BEGIN Task data

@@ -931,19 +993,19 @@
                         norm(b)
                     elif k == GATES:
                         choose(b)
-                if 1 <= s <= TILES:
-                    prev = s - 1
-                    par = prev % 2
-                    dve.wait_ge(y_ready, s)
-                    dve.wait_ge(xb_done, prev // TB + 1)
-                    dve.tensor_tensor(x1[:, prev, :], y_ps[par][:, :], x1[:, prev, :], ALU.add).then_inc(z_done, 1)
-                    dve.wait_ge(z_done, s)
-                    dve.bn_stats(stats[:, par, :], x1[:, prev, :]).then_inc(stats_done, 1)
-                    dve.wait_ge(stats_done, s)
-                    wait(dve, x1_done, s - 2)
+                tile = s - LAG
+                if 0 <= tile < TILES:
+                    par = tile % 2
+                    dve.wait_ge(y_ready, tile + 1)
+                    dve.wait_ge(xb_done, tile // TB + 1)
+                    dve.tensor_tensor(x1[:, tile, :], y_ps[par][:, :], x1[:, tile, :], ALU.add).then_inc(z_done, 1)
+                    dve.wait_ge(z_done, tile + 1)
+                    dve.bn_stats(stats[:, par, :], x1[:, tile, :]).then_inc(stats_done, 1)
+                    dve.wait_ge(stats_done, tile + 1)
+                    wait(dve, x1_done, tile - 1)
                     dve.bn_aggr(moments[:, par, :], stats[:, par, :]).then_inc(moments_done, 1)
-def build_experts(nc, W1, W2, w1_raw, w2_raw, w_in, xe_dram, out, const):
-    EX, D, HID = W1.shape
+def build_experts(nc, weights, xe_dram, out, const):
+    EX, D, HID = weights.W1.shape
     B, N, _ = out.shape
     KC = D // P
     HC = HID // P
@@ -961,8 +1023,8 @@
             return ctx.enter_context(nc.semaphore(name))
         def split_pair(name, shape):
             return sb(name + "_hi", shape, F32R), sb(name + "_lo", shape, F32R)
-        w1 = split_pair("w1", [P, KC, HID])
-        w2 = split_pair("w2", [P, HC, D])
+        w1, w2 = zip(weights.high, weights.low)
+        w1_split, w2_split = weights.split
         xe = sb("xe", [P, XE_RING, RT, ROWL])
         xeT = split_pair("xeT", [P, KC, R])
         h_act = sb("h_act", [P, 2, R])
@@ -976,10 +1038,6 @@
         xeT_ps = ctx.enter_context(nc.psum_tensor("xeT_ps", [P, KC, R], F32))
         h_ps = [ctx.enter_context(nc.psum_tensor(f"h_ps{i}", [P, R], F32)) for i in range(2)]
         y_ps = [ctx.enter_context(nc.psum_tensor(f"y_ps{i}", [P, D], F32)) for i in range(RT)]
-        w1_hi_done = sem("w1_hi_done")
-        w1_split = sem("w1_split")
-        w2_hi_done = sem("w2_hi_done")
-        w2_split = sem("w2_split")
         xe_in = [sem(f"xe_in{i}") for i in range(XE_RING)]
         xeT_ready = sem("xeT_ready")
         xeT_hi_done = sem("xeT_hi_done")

END Task data
BEGIN Task data

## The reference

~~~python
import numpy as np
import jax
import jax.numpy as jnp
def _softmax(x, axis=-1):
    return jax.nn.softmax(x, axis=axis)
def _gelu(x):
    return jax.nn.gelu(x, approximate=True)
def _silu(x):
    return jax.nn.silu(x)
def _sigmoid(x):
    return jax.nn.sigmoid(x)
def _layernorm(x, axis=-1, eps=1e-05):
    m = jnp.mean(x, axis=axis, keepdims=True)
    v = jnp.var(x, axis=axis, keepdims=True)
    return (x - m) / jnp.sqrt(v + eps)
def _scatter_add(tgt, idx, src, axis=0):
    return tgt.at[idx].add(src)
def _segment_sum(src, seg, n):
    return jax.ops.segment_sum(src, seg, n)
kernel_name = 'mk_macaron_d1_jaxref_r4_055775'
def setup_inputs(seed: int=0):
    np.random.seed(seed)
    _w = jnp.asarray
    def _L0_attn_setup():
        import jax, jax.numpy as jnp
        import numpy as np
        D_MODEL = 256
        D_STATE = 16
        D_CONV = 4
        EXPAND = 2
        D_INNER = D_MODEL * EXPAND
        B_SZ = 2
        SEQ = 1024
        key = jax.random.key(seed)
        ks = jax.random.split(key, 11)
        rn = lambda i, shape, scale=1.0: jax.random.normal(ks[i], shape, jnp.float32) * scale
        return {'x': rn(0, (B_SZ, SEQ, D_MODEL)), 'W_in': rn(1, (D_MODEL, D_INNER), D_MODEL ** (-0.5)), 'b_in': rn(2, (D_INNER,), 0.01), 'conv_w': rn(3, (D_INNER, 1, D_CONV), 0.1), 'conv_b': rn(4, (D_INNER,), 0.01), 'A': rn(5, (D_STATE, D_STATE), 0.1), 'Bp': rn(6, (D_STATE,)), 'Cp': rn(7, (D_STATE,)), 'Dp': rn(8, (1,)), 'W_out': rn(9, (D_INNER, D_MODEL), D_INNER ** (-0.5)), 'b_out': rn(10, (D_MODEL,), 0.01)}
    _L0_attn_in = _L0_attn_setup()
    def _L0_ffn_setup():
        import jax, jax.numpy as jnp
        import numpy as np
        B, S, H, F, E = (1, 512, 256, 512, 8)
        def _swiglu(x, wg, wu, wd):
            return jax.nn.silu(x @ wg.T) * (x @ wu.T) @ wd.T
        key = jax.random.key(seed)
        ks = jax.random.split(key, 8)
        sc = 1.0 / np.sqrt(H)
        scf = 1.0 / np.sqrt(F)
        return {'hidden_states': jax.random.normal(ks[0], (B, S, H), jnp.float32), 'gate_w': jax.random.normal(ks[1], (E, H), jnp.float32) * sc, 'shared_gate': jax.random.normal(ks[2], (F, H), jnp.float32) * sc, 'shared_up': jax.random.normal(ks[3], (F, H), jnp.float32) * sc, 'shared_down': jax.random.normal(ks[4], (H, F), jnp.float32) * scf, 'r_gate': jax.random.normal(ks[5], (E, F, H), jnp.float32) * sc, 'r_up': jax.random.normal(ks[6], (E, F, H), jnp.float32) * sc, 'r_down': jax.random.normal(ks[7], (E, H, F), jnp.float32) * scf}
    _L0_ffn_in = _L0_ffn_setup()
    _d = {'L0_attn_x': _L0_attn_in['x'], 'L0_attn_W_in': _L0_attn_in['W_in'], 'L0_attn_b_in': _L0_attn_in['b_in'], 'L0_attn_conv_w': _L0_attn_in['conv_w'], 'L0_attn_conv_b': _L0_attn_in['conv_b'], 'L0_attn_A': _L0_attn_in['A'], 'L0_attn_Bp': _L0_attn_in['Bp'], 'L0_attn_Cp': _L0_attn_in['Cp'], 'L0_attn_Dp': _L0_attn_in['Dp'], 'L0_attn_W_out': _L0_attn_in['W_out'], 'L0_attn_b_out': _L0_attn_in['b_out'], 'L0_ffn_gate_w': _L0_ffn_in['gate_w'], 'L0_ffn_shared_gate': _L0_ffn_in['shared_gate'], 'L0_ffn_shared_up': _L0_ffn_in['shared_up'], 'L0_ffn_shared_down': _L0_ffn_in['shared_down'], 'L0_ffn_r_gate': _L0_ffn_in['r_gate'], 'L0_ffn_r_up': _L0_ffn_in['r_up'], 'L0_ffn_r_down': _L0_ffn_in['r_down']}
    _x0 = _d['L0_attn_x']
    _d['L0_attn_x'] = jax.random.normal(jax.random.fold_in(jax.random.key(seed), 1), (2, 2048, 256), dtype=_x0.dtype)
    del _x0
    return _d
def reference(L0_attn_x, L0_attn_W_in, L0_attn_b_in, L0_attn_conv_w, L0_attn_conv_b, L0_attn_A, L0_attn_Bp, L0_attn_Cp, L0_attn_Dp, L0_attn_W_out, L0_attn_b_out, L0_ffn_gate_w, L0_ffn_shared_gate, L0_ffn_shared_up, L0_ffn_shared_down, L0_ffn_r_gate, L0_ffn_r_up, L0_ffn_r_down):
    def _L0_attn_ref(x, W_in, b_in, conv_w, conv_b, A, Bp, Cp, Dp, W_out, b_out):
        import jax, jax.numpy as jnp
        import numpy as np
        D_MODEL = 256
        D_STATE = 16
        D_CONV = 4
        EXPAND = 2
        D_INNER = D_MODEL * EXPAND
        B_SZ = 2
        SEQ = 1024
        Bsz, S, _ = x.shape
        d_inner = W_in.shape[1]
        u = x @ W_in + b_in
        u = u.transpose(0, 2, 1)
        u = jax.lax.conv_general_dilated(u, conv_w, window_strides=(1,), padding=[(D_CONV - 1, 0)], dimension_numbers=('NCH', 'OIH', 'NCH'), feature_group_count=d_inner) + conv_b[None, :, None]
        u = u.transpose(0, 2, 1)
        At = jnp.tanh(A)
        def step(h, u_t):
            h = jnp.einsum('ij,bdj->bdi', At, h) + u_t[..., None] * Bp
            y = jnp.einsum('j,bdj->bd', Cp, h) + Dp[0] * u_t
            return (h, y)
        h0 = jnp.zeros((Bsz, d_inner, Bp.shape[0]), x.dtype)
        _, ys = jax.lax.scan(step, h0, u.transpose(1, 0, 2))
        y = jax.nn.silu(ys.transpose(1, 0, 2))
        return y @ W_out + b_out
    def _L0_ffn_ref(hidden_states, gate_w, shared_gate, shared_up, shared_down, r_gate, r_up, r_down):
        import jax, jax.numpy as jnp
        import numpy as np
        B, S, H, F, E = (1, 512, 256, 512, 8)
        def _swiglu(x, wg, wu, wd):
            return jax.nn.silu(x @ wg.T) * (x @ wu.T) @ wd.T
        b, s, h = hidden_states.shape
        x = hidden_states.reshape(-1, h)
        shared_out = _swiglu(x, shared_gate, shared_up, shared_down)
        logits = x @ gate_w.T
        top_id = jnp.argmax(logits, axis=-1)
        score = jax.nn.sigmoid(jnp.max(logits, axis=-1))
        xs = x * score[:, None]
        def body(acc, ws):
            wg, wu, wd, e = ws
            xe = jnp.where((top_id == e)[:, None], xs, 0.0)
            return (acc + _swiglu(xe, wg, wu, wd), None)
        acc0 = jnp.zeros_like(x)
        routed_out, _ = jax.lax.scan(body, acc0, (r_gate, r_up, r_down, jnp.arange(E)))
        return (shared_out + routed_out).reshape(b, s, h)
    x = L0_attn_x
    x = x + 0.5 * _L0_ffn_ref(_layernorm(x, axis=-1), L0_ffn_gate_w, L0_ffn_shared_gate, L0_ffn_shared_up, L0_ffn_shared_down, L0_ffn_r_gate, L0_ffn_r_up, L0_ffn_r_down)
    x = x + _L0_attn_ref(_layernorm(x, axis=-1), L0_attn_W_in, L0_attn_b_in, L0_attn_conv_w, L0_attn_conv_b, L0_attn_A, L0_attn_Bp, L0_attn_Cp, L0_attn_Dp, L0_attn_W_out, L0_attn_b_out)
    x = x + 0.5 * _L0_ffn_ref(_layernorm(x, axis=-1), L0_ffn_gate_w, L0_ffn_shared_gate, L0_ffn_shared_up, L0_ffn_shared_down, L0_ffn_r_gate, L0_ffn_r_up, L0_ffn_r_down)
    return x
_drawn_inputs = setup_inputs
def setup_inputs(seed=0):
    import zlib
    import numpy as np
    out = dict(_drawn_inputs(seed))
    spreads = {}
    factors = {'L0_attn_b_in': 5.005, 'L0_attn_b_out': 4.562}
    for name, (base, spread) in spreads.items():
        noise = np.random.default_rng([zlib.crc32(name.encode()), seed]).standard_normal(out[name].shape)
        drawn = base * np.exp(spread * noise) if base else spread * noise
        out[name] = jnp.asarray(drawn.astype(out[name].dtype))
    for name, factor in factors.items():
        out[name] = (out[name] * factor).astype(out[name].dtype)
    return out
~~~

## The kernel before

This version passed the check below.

END Task data

Retype the entries above exactly, but only from the line containing "-931,19 +993,19 @@" through the line containing "prev // TB + 1)", both included.

@@ -931,19 +993,19 @@
                         norm(b)
                     elif k == GATES:
                         choose(b)
-                if 1 <= s <= TILES:
-                    prev = s - 1
-                    par = prev % 2
-                    dve.wait_ge(y_ready, s)
-                    dve.wait_ge(xb_done, prev // TB + 1)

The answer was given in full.